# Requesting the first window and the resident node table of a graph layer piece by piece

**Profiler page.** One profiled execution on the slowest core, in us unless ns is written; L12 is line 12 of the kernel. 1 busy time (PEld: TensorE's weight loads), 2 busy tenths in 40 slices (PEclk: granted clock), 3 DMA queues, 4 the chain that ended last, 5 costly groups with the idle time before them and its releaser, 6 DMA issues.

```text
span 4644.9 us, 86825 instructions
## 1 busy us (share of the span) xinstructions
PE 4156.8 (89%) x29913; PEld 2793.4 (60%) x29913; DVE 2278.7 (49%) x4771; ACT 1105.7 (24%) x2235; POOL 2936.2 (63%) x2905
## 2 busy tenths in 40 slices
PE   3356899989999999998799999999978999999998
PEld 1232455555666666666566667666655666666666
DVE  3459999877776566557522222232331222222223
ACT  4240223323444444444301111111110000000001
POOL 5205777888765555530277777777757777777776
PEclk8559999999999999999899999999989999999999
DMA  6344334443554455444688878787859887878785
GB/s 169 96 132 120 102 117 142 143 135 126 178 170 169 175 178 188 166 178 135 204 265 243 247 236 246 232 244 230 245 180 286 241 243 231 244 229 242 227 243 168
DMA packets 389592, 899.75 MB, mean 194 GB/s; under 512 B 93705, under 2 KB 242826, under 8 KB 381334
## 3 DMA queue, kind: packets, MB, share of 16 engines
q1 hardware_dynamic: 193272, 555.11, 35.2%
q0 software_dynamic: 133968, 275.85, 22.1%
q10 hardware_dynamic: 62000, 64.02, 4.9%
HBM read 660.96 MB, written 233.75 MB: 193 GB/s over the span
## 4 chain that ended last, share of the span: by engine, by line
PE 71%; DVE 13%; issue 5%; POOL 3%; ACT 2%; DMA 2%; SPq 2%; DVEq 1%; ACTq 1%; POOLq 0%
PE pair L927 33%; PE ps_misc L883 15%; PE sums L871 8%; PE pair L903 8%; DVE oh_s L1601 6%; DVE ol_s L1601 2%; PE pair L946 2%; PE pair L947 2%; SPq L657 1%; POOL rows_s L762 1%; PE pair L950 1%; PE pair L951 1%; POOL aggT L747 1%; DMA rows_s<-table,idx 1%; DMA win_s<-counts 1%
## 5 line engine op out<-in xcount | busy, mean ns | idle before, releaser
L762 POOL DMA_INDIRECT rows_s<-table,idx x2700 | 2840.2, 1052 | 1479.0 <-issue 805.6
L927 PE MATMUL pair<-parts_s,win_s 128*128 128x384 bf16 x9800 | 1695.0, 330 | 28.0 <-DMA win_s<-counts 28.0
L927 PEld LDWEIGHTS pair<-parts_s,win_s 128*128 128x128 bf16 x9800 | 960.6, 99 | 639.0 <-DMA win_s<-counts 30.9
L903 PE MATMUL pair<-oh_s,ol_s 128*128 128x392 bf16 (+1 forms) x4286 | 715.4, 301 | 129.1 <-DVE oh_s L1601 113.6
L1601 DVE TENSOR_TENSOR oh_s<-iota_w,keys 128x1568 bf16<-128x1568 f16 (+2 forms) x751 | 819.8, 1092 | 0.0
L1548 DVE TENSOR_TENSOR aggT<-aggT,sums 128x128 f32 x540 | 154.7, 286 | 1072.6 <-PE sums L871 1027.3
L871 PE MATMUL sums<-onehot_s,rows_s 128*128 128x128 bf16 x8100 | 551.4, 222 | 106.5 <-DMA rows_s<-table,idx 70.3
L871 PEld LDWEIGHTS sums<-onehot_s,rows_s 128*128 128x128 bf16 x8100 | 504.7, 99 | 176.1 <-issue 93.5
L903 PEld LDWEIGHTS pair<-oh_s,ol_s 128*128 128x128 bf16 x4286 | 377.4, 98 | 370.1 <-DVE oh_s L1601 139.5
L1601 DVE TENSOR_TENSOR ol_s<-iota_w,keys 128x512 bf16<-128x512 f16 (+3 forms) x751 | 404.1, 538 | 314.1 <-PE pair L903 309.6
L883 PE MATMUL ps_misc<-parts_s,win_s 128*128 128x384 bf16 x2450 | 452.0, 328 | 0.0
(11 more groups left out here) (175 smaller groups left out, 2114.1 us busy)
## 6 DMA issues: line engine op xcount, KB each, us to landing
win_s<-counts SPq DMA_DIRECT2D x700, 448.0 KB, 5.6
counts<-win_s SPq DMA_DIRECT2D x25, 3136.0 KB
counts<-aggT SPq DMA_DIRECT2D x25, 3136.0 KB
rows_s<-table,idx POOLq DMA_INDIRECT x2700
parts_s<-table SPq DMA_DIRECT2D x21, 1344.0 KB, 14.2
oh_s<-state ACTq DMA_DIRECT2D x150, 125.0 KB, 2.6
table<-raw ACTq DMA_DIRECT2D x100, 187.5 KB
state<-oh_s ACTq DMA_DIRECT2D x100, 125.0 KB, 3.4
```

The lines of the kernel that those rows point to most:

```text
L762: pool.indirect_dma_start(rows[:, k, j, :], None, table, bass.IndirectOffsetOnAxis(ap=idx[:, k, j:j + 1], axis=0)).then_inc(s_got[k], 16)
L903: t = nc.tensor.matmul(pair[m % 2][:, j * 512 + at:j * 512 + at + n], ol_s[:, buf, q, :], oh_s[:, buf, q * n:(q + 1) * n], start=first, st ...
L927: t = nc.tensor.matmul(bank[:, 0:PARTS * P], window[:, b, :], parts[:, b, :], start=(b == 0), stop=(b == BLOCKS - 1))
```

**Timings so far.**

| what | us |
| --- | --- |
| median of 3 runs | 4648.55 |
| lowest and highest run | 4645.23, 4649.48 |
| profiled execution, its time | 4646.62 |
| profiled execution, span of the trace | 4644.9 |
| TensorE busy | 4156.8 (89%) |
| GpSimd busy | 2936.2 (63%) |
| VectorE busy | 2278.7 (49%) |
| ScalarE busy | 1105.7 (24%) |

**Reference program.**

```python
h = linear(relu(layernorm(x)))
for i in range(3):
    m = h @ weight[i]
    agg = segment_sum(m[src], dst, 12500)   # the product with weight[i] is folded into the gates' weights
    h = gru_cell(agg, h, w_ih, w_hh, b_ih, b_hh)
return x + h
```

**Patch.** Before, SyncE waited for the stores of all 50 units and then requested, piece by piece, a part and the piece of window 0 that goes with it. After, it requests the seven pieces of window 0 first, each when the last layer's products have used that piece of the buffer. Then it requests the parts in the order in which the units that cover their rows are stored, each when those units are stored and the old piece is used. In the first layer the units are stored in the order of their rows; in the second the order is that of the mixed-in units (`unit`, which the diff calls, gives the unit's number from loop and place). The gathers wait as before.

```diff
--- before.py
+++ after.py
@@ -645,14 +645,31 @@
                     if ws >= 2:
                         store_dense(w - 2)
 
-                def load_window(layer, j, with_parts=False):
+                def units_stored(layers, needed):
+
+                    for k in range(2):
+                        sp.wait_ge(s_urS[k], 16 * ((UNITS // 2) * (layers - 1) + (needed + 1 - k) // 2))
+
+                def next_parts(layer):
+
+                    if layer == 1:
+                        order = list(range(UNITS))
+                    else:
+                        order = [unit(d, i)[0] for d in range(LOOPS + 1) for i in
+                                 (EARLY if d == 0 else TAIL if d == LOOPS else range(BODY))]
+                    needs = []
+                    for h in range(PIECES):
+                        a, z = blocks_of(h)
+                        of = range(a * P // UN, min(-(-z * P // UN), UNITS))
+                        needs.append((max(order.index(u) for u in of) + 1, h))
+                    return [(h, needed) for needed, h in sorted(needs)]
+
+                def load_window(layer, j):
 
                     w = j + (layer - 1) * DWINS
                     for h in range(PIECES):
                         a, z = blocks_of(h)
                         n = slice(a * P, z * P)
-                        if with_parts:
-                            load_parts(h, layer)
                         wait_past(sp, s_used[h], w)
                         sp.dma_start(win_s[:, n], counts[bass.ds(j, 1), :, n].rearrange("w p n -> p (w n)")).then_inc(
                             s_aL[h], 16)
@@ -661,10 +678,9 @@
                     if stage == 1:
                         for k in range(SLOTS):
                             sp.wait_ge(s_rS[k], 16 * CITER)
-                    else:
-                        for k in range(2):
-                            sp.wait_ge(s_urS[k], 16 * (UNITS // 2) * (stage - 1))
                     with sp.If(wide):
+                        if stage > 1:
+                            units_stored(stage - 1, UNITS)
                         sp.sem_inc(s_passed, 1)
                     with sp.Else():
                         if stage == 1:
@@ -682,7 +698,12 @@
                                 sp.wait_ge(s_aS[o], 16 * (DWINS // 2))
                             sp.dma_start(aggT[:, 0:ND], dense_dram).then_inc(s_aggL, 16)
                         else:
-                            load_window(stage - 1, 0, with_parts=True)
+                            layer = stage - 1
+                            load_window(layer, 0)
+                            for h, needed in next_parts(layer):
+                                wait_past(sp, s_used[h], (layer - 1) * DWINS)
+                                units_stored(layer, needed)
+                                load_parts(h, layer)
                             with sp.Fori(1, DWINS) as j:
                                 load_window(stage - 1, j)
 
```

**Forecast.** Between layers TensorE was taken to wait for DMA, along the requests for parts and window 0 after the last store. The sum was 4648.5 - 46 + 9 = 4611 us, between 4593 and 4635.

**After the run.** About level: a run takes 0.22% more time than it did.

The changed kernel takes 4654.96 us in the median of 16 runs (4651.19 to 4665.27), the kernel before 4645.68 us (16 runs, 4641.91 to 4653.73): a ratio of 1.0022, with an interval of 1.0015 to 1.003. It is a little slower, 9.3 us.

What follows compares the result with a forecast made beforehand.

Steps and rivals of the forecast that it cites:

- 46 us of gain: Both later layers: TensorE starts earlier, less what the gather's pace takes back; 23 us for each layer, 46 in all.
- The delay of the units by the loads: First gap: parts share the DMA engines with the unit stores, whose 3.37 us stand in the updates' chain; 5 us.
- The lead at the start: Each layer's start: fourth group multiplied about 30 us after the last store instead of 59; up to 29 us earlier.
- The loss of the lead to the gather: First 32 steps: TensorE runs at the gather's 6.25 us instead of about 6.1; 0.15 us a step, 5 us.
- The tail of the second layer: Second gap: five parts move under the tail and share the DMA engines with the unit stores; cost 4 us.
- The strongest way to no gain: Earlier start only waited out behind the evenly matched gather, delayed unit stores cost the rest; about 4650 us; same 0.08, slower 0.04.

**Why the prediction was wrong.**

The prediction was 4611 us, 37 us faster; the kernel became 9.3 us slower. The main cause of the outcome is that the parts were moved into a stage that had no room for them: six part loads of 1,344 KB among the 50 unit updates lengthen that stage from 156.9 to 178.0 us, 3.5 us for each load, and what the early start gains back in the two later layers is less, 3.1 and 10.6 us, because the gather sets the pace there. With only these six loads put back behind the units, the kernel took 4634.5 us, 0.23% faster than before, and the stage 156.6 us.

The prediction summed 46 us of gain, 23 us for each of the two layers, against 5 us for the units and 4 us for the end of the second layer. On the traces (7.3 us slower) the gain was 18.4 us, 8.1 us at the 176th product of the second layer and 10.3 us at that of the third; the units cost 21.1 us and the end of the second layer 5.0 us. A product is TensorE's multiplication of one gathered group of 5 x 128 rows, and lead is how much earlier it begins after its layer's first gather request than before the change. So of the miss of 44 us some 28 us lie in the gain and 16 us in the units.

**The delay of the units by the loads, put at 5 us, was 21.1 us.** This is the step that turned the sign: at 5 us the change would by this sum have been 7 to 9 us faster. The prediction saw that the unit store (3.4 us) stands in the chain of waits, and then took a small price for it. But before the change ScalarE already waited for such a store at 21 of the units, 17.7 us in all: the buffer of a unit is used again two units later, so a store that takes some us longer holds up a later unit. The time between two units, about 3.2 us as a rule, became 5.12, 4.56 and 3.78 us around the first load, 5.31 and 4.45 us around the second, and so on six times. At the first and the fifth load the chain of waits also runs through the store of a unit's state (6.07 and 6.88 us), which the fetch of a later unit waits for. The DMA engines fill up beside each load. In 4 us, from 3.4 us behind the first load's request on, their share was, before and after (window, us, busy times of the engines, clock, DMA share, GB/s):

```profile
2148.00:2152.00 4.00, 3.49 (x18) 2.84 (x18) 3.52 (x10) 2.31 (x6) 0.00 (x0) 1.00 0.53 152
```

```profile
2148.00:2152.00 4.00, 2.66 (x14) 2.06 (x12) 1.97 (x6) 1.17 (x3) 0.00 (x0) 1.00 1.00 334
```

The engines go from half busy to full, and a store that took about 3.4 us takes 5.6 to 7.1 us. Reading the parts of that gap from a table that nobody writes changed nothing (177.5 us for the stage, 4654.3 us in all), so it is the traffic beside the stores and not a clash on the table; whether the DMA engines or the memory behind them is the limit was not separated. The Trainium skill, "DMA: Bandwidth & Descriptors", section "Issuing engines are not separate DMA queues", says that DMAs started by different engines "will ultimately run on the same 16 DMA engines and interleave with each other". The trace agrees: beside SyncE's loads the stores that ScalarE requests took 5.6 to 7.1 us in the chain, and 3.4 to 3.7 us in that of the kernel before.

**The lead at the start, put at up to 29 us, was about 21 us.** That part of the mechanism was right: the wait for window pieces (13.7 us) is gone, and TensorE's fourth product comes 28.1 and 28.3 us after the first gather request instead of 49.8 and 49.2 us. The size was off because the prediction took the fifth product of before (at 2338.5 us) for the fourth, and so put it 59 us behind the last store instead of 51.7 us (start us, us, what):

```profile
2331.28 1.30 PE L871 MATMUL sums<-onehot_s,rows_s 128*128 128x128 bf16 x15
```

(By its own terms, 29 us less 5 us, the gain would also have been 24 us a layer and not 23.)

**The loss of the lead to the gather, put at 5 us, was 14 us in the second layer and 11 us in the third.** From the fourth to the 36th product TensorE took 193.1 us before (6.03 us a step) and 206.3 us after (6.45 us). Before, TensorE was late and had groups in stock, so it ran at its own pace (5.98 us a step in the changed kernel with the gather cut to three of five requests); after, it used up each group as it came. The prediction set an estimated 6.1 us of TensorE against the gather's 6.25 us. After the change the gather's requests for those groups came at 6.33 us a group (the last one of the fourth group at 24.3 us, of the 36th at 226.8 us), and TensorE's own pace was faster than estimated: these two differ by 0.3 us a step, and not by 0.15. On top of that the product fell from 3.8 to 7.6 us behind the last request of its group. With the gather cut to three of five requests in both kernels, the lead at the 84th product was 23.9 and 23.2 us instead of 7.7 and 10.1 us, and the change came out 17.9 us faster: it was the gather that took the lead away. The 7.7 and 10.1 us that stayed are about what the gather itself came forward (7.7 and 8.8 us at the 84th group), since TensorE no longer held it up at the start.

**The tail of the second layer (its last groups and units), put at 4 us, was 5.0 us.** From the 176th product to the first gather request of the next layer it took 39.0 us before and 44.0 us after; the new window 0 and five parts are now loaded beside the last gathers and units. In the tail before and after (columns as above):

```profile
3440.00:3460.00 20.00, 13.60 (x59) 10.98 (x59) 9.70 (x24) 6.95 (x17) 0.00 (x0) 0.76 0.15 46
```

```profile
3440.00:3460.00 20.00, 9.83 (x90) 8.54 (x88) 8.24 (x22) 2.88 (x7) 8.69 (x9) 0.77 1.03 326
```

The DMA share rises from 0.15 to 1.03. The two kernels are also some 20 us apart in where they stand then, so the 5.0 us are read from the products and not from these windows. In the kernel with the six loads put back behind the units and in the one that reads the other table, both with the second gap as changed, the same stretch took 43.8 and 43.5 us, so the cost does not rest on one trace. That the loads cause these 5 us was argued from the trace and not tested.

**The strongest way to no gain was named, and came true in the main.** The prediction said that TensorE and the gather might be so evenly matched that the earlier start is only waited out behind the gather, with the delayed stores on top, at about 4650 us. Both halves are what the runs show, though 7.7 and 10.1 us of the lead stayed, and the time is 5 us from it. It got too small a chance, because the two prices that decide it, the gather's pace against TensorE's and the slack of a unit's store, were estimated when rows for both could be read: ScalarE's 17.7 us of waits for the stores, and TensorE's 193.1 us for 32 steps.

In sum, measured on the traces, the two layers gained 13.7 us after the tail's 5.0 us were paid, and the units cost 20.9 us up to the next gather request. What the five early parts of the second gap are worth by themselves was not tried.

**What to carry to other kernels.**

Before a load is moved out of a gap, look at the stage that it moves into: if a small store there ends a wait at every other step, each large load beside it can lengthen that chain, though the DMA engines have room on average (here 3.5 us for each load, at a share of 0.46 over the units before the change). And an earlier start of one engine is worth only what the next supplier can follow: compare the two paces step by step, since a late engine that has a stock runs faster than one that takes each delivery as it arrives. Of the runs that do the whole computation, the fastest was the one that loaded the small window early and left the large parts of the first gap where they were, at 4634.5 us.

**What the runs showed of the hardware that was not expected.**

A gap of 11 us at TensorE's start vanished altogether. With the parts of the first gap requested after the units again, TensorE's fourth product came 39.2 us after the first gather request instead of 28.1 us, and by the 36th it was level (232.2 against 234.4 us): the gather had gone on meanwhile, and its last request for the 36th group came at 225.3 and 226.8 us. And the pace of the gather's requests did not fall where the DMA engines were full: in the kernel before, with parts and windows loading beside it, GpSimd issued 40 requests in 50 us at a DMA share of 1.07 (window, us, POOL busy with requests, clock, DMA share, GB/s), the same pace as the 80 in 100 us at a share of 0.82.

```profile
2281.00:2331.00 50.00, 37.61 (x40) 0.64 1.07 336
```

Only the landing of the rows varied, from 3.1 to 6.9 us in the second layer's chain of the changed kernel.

- - - -

-- Problem details --
Read through the entries above, and wherever a line holds the string "ACTq", copy it.

-- Solved problem --
PE 71%; DVE 13%; issue 5%; POOL 3%; ACT 2%; DMA 2%; SPq 2%; DVEq 1%; ACTq 1%; POOLq 0%
oh_s<-state ACTq DMA_DIRECT2D x150, 125.0 KB, 2.6
table<-raw ACTq DMA_DIRECT2D x100, 187.5 KB
state<-oh_s ACTq DMA_DIRECT2D x100, 125.0 KB, 3.4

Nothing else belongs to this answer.